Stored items
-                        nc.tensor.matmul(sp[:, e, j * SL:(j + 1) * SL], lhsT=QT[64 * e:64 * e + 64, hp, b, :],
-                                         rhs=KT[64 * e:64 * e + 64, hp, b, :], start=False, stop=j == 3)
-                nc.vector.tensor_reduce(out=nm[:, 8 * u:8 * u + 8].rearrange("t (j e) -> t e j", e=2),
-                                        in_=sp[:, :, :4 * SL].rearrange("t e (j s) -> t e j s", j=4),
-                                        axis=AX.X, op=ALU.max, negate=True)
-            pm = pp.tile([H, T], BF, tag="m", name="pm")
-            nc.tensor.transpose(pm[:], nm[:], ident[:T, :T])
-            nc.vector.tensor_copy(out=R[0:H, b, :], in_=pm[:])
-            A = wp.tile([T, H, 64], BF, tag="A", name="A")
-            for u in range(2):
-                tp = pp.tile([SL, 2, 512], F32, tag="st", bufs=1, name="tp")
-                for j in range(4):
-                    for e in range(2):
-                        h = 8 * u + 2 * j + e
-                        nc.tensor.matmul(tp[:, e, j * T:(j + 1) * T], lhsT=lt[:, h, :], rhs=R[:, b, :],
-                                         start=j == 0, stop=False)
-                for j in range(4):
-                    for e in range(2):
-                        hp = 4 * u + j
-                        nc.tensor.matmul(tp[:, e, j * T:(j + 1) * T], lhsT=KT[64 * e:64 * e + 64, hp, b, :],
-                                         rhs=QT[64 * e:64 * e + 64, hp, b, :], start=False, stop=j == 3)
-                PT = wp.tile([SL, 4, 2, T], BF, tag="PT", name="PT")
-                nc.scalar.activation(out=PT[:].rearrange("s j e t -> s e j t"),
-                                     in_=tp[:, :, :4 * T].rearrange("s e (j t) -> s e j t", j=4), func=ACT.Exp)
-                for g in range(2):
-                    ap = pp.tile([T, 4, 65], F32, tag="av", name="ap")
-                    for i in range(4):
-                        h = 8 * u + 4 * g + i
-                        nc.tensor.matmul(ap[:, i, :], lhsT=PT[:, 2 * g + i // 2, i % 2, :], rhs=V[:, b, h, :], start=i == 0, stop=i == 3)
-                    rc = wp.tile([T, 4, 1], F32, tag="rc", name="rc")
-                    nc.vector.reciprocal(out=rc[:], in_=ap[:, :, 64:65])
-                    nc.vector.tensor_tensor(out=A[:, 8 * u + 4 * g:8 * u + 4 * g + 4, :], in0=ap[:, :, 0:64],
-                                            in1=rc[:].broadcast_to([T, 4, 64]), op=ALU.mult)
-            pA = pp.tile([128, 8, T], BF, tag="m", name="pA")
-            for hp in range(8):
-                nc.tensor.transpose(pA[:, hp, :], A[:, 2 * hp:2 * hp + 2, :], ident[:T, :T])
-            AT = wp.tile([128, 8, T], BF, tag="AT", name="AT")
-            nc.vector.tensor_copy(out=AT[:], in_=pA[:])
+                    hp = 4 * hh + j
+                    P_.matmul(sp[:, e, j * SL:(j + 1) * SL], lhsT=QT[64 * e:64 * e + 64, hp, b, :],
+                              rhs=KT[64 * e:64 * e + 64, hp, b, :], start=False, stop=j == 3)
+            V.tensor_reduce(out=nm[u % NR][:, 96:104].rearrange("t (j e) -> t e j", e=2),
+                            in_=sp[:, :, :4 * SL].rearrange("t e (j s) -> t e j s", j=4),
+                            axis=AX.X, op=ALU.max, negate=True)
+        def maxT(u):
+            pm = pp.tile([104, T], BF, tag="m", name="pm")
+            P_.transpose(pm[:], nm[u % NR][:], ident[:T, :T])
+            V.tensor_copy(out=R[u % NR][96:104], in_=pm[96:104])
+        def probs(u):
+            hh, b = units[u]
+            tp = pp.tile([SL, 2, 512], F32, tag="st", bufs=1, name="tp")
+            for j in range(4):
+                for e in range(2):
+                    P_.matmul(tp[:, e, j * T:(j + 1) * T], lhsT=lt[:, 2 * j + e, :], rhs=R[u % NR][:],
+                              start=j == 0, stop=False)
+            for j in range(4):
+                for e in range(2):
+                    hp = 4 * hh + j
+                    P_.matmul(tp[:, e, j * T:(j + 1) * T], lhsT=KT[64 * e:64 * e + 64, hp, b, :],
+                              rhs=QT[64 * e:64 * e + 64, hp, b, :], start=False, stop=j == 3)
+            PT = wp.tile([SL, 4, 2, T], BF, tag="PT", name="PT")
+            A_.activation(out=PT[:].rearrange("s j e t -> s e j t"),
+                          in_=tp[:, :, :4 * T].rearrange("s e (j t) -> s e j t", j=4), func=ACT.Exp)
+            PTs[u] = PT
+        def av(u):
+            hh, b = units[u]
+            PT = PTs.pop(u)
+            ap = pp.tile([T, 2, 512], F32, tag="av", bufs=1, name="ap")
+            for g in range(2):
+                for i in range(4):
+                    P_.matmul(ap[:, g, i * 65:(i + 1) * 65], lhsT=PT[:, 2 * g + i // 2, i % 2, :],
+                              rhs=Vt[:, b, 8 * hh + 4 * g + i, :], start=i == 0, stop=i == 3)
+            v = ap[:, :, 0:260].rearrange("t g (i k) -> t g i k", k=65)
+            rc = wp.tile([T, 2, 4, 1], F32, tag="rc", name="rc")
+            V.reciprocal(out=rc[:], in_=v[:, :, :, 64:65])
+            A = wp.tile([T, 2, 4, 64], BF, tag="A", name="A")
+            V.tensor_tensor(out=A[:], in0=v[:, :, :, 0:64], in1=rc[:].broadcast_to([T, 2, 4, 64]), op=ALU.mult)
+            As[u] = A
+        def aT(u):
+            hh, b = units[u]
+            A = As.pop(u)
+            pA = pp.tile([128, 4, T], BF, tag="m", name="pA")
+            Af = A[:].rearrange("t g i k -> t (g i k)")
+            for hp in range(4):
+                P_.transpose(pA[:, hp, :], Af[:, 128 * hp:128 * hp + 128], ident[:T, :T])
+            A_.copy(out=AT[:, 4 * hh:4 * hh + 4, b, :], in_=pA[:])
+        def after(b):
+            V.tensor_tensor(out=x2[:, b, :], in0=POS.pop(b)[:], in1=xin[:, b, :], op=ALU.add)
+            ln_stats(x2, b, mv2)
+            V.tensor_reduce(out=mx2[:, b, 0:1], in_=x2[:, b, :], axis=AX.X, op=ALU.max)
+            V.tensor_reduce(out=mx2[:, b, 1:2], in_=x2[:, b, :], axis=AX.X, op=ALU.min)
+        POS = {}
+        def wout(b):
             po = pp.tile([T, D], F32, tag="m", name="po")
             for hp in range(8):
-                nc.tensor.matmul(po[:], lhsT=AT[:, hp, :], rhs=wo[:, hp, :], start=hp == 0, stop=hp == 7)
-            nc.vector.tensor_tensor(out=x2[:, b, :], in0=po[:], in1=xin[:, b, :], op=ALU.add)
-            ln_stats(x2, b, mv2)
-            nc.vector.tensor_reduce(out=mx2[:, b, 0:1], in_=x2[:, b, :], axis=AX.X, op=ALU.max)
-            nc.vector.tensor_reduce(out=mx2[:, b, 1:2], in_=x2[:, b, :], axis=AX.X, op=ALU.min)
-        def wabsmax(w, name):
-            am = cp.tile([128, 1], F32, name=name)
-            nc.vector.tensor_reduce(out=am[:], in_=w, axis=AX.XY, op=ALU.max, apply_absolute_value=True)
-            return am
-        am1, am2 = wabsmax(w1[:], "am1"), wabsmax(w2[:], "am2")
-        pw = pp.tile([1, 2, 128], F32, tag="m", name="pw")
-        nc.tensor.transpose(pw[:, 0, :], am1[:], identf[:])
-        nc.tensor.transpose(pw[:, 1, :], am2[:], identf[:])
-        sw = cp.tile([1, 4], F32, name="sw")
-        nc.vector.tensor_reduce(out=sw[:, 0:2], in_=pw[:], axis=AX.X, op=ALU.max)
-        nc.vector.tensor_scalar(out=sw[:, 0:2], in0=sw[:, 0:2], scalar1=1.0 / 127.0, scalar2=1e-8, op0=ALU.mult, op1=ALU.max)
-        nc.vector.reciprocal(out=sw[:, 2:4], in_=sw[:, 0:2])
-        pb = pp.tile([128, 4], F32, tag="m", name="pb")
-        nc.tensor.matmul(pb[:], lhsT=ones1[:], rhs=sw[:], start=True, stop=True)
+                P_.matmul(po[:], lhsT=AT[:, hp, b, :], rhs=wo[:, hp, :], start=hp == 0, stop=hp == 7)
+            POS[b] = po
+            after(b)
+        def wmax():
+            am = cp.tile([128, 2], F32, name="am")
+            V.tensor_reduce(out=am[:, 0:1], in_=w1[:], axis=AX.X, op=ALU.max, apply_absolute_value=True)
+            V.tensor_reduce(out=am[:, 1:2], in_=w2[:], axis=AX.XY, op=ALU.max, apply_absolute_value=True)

• TASK BRIEF
What are the lines above that hold the string "mult"? Copy them.

• PROBLEM SOLUTION
-                                            in1=rc[:].broadcast_to([T, 4, 64]), op=ALU.mult)
+            V.tensor_tensor(out=A[:], in0=v[:, :, :, 0:64], in1=rc[:].broadcast_to([T, 2, 4, 64]), op=ALU.mult)
-        nc.vector.tensor_scalar(out=sw[:, 0:2], in0=sw[:, 0:2], scalar1=1.0 / 127.0, scalar2=1e-8, op0=ALU.mult, op1=ALU.max)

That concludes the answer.